▸ REQUIRED ACTION
Below are the records; give again exactly the line with "go with it.", the line with "was not tried.", and each line that lies between them, and nothing besides.

── DATA

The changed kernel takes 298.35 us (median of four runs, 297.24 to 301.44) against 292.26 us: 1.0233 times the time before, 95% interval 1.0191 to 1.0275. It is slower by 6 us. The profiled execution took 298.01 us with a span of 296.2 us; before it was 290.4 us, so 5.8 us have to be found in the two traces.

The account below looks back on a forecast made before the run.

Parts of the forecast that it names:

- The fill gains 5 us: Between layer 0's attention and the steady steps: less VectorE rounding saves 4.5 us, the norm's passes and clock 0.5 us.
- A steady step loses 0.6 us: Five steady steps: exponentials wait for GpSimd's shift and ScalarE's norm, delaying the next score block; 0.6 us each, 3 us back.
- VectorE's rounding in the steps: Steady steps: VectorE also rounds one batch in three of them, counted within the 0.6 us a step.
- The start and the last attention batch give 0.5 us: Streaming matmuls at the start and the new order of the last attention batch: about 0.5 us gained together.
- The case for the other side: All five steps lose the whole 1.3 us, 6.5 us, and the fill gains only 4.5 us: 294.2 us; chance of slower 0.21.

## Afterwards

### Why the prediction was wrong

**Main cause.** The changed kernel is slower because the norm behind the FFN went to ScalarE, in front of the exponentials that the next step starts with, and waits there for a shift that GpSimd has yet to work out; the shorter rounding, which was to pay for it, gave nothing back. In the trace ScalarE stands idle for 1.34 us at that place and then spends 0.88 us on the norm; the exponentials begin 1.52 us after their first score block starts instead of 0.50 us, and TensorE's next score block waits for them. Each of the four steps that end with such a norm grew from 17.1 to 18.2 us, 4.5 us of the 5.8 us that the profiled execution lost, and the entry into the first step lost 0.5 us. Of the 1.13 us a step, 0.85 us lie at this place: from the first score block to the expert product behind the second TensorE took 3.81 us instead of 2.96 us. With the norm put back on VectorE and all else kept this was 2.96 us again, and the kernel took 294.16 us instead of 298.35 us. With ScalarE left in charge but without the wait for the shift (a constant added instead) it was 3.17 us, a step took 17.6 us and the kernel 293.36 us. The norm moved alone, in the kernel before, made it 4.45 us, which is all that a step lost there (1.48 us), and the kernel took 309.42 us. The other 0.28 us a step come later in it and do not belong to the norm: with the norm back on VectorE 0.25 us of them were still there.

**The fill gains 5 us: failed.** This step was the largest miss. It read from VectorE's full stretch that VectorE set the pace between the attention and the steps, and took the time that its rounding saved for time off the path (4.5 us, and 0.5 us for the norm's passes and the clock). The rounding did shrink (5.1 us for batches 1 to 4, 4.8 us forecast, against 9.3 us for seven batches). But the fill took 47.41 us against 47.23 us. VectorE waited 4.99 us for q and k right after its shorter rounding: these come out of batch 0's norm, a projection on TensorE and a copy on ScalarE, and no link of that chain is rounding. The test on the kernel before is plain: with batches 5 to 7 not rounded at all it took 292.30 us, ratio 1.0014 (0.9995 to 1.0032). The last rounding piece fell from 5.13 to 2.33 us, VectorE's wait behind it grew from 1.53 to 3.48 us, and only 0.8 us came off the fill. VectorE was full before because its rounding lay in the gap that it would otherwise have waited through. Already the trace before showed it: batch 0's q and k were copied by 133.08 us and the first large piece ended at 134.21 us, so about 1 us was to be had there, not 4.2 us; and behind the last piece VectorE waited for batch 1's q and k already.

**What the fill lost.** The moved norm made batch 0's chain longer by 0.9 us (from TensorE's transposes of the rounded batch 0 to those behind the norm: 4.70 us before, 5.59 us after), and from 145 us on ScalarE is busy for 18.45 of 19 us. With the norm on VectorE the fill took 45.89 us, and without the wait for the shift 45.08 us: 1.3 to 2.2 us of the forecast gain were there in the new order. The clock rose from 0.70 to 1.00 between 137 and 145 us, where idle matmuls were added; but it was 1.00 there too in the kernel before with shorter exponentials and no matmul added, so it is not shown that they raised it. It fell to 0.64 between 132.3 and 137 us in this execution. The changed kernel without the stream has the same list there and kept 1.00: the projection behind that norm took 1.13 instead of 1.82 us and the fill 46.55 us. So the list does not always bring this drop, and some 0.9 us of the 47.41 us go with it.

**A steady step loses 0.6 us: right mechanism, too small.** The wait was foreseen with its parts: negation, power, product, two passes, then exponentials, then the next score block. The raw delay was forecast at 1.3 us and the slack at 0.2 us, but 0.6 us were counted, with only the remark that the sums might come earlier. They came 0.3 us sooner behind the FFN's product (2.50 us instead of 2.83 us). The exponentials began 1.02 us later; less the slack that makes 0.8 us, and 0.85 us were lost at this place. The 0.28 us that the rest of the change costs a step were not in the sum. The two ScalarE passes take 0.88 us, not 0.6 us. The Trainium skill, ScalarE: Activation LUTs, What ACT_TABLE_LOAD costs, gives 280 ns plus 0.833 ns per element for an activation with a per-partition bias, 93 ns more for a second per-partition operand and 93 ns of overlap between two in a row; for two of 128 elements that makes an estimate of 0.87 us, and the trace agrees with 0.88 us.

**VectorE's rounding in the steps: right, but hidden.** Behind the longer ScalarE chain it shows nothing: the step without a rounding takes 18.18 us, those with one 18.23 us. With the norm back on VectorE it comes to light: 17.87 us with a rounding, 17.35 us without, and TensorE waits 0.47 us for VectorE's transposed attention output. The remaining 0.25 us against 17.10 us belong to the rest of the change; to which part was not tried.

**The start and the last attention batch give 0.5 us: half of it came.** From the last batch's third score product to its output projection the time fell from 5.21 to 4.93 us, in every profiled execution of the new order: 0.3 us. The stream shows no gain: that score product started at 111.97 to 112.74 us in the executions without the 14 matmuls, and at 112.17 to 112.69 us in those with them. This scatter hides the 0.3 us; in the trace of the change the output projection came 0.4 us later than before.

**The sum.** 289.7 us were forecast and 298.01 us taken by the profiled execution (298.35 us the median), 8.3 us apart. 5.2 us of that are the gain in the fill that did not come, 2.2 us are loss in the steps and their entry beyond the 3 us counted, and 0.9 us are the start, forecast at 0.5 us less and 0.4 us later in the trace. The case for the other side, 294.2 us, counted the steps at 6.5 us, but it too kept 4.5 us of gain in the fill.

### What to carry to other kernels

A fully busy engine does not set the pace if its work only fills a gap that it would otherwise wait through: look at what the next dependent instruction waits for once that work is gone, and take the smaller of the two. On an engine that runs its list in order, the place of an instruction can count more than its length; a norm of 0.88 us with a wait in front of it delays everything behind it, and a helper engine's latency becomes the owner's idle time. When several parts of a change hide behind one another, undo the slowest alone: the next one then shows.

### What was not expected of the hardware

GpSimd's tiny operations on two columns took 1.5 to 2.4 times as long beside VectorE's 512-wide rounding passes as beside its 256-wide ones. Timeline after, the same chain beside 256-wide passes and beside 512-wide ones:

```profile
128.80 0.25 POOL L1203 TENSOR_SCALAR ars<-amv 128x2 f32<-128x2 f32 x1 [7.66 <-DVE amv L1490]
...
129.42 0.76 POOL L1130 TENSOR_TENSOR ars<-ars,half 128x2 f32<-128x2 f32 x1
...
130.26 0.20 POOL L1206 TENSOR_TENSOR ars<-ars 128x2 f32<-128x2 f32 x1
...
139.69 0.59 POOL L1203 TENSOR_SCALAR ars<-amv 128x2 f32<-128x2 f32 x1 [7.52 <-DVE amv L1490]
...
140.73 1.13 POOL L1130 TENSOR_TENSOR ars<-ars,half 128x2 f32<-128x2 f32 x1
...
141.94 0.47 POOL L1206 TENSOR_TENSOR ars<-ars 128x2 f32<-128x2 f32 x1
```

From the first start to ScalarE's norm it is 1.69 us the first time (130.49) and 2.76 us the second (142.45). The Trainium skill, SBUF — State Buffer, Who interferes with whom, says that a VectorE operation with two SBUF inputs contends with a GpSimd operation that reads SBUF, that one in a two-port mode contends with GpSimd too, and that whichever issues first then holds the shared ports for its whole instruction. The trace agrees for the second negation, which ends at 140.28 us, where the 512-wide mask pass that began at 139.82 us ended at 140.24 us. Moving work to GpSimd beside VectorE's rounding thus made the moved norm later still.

────

▸ TASK SOLUTION
**What the fill lost.** The moved norm made batch 0's chain longer by 0.9 us (from TensorE's transposes of the rounded batch 0 to those behind the norm: 4.70 us before, 5.59 us after), and from 145 us on ScalarE is busy for 18.45 of 19 us. With the norm on VectorE the fill took 45.89 us, and without the wait for the shift 45.08 us: 1.3 to 2.2 us of the forecast gain were there in the new order. The clock rose from 0.70 to 1.00 between 137 and 145 us, where idle matmuls were added; but it was 1.00 there too in the kernel before with shorter exponentials and no matmul added, so it is not shown that they raised it. It fell to 0.64 between 132.3 and 137 us in this execution. The changed kernel without the stream has the same list there and kept 1.00: the projection behind that norm took 1.13 instead of 1.82 us and the fill 46.55 us. So the list does not always bring this drop, and some 0.9 us of the 47.41 us go with it.

**A steady step loses 0.6 us: right mechanism, too small.** The wait was foreseen with its parts: negation, power, product, two passes, then exponentials, then the next score block. The raw delay was forecast at 1.3 us and the slack at 0.2 us, but 0.6 us were counted, with only the remark that the sums might come earlier. They came 0.3 us sooner behind the FFN's product (2.50 us instead of 2.83 us). The exponentials began 1.02 us later; less the slack that makes 0.8 us, and 0.85 us were lost at this place. The 0.28 us that the rest of the change costs a step were not in the sum. The two ScalarE passes take 0.88 us, not 0.6 us. The Trainium skill, ScalarE: Activation LUTs, What ACT_TABLE_LOAD costs, gives 280 ns plus 0.833 ns per element for an activation with a per-partition bias, 93 ns more for a second per-partition operand and 93 ns of overlap between two in a row; for two of 128 elements that makes an estimate of 0.87 us, and the trace agrees with 0.88 us.

**VectorE's rounding in the steps: right, but hidden.** Behind the longer ScalarE chain it shows nothing: the step without a rounding takes 18.18 us, those with one 18.23 us. With the norm back on VectorE it comes to light: 17.87 us with a rounding, 17.35 us without, and TensorE waits 0.47 us for VectorE's transposed attention output. The remaining 0.25 us against 17.10 us belong to the rest of the change; to which part was not tried.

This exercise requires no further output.